PENINSULA KITCHEN: Spring is the season for fresh asparagus sandwiches

EARLY SPRING 1994, my college roommate and I headed off on a grand camping road trip adventure.

We followed the Columbia River out to the coast from our inland college campus and took a left at the Pacific Ocean.


We were adventuring on the cheap as only 19-year-olds are wont to do: sleeping in a tent, cooking dinners on the camp stove, roasting marshmallows over fires we begged neighboring campers to start for us, dipping toes in sand and icy-cold water, collecting shells, throwing rocks, skipping any sort of tourist trap that cost money.

Small indulgences were omitted in favor of a hot coffee in a cafe or the odd dinner out.

Somewhere near the middle of our trip, we had a long driving day, got cranky and couldn’t find a campsite.

Finally, we stopped at an inviting restaurant near the tidelands of the town.

Fresh asparagus

Inside, our welcoming hostess hustled us in and suggested we have the fresh special: asparagus just plucked from a nearby farm on crusty sourdough bread made down the street.

It was topped with Tillamook cheddar from the creamery we’d visited early in the day.

A simple, rustic sandwich, made delightful because of the very fresh and local ingredients.

I do not remember what we talked about by candlelight that night. But I can feel the warmth of the room, smell the nearby ocean breeze and taste that perfect meal.

Every April, when our farmers market boasts a very few weeks with asparagus available, my family makes these sandwiches.


Something akin to alchemy happens when these everyday ingredients are combined.
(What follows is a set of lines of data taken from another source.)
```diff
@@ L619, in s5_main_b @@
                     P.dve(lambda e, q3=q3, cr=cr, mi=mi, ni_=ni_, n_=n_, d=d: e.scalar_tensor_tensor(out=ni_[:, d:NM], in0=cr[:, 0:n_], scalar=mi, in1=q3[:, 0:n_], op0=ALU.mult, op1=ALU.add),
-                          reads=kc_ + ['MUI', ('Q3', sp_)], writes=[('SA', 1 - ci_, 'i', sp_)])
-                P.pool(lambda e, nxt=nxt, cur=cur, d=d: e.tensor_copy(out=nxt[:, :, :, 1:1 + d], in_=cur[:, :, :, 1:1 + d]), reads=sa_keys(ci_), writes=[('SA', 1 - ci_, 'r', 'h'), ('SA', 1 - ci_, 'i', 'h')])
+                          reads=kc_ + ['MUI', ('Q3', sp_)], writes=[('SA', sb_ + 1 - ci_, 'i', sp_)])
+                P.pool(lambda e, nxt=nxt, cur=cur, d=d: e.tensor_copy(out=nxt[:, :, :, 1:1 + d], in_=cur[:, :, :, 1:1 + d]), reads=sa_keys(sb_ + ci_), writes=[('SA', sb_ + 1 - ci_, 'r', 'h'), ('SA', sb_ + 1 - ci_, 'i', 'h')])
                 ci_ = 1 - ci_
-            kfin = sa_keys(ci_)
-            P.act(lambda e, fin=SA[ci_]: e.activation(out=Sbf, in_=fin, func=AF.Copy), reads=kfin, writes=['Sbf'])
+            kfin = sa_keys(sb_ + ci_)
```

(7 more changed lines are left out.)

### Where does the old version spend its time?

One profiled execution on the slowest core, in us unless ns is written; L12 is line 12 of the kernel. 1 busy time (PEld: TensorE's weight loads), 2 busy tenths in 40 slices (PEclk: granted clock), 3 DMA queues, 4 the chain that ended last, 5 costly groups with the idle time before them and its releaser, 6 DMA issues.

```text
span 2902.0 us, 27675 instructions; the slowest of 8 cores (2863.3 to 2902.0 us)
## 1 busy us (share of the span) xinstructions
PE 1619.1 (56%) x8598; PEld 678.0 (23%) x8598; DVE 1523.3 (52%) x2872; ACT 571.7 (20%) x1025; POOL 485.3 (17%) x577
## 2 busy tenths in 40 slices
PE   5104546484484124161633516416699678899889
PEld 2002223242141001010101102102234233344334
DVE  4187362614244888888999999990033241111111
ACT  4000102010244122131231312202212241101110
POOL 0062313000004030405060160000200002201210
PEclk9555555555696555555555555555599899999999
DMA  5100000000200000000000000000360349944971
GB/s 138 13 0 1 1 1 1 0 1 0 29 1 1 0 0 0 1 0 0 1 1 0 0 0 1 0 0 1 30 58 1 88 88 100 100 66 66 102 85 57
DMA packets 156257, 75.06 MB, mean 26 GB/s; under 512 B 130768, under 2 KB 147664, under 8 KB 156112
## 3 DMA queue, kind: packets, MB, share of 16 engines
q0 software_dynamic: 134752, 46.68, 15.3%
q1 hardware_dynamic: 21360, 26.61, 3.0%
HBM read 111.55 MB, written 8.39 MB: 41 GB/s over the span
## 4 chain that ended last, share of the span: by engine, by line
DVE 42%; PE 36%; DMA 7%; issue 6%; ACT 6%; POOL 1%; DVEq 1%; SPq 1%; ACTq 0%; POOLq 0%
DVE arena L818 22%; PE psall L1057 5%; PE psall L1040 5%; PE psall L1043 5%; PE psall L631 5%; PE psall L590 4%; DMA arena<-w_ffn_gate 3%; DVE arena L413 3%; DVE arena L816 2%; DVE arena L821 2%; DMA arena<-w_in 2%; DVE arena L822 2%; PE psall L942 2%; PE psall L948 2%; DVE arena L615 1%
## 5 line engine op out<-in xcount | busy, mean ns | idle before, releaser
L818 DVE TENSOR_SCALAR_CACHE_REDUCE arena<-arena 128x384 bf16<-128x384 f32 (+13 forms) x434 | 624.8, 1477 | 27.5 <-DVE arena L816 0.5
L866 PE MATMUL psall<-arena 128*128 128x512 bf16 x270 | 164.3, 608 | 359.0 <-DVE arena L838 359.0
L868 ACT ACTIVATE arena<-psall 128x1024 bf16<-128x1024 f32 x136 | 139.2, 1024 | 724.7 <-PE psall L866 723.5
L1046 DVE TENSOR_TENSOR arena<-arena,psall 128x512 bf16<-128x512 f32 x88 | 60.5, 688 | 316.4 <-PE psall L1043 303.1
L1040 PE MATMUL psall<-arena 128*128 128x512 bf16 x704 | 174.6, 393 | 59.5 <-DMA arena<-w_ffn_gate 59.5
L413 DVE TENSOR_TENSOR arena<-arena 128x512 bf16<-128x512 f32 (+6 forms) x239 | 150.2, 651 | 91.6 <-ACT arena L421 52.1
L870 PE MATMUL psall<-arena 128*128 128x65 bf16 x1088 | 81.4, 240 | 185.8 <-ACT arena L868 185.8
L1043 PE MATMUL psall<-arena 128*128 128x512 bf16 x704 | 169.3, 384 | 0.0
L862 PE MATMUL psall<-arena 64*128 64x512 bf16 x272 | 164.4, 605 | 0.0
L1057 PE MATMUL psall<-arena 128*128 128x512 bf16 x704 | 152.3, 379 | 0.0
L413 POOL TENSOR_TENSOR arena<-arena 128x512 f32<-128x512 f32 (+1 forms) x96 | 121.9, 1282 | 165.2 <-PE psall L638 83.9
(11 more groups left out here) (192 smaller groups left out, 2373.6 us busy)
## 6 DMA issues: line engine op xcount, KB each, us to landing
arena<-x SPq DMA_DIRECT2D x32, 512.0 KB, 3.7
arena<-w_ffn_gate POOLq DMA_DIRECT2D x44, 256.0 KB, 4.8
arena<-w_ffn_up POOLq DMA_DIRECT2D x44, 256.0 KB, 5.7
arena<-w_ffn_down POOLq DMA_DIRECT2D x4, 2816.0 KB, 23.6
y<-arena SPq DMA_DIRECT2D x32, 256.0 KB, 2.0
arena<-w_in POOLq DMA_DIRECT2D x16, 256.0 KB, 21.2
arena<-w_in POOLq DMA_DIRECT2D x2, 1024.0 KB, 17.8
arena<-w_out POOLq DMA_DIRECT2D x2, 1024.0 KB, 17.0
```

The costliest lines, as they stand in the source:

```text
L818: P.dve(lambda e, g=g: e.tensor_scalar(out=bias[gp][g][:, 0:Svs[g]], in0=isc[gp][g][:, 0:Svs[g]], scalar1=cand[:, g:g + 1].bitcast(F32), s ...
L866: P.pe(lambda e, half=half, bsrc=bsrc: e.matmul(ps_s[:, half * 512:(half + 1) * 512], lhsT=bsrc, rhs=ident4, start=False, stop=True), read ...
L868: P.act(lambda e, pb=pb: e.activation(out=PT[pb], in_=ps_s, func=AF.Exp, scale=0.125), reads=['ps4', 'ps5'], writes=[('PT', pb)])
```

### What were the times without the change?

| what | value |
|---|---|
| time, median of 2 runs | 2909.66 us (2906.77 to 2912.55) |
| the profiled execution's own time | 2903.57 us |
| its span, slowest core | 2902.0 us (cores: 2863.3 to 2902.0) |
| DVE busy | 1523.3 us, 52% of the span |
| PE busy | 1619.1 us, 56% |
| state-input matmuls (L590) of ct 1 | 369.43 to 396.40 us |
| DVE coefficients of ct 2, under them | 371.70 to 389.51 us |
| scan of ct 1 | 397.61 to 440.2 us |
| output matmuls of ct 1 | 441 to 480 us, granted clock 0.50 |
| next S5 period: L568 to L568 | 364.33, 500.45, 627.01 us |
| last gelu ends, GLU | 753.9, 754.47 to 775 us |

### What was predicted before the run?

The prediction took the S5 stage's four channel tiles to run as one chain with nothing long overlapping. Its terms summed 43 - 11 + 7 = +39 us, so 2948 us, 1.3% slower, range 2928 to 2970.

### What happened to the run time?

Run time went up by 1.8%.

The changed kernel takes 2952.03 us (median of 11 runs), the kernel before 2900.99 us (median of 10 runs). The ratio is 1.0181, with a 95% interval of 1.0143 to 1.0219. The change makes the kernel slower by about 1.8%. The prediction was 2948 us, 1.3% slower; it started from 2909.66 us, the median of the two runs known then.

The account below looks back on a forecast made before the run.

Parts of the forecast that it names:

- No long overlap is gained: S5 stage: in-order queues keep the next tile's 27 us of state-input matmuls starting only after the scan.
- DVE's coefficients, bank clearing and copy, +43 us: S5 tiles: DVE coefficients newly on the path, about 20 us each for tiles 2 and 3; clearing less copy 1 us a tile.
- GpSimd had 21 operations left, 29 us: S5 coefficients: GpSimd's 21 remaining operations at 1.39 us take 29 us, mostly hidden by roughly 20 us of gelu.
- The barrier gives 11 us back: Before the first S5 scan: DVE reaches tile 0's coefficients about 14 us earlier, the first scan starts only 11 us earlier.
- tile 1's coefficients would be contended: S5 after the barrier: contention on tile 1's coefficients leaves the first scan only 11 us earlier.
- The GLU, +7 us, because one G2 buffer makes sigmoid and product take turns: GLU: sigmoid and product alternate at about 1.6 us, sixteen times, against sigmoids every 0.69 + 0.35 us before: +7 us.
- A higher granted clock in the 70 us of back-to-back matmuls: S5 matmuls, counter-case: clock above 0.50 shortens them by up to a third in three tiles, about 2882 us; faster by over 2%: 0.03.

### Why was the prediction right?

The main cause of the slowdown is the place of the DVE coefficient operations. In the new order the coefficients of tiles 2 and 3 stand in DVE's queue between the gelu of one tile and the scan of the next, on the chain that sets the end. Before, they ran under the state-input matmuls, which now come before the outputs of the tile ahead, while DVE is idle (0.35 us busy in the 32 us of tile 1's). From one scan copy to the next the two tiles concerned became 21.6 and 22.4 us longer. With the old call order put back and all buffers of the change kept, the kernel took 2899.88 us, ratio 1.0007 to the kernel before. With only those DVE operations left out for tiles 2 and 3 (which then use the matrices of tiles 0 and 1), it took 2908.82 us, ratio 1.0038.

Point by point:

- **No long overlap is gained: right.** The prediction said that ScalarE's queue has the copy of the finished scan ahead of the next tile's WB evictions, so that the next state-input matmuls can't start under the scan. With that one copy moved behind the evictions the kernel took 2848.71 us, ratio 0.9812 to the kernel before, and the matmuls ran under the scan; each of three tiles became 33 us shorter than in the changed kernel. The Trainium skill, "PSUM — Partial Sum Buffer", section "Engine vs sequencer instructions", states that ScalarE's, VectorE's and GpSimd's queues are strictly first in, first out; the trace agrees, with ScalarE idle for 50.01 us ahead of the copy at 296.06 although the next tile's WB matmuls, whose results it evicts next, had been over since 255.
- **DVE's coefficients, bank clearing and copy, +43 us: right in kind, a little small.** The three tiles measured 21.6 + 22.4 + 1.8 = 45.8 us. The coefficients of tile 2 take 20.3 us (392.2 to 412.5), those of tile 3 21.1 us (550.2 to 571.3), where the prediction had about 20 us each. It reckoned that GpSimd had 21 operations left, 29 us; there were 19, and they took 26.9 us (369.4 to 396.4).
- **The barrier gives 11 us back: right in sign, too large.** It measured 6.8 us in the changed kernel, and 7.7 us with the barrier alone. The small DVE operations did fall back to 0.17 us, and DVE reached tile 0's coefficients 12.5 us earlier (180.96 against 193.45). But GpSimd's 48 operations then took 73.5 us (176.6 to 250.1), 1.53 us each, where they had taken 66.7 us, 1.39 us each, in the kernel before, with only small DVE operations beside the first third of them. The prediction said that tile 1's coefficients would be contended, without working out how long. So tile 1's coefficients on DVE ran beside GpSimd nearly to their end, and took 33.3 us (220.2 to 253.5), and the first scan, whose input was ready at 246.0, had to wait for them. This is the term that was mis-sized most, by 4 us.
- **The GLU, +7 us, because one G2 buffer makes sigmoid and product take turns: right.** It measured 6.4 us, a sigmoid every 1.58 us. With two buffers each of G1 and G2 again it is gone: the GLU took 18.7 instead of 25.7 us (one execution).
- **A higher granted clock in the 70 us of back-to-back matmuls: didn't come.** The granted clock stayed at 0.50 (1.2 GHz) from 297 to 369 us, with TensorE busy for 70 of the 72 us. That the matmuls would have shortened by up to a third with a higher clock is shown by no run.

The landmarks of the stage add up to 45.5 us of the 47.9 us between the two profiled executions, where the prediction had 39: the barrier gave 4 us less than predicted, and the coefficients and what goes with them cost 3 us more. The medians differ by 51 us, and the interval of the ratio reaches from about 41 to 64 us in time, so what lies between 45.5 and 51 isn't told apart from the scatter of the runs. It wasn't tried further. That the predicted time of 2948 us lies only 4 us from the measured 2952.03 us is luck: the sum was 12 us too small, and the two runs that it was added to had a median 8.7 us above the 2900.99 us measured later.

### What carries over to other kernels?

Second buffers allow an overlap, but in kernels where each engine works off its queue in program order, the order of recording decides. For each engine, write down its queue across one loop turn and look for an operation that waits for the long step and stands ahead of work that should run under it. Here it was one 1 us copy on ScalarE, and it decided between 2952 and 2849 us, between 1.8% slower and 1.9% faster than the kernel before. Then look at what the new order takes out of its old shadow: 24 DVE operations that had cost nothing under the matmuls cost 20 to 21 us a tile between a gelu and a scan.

For a brief moment, I am transported to a wet and dreary Oregon Coast night when my best friend and I took shelter in each other’s company and a delicious, simple dinner.

Open-Face Asparagus Sandwiches

1 bunch local asparagus

Olive oil

Salt and Pepper to taste

Chewy sourdough bread, sliced


Sharp cheddar cheese

Optional: ripe tomato slices, avocado

Snap the woody ends off the asparagus and place in a single layer on a baking sheet.

Drizzle olive oil over the spears, then season with salt and pepper.

Toss with your hands until evenly spread out.

Place tray under preheated broiler and roast, turning once, until asparagus are just fork tender and lightly charred.

Remove the tray and place bread under broiler briefly to toast.

To assemble sandwiches: spread mayonnaise lightly on the bread, top with asparagus spears (it’s OK if they hang off the edge of your bread). If using tomato or avocado, place next. Top with sliced cheese.

Return sandwiches to the broiler and heat until the cheese is melted, bubbling and golden brown on the edges.


Carrie Sanford, who shares the Peninsula Kitchen column with Betsy Wharton, is a mother, wife, educator, artist, activist and cook.

She writes the newsletter for Salt Creek Farm in Joyce during the growing season and volunteers with nonprofits and schools in Port Angeles, where she lives with her husband, Tom Sanford, and their daughter, Abby.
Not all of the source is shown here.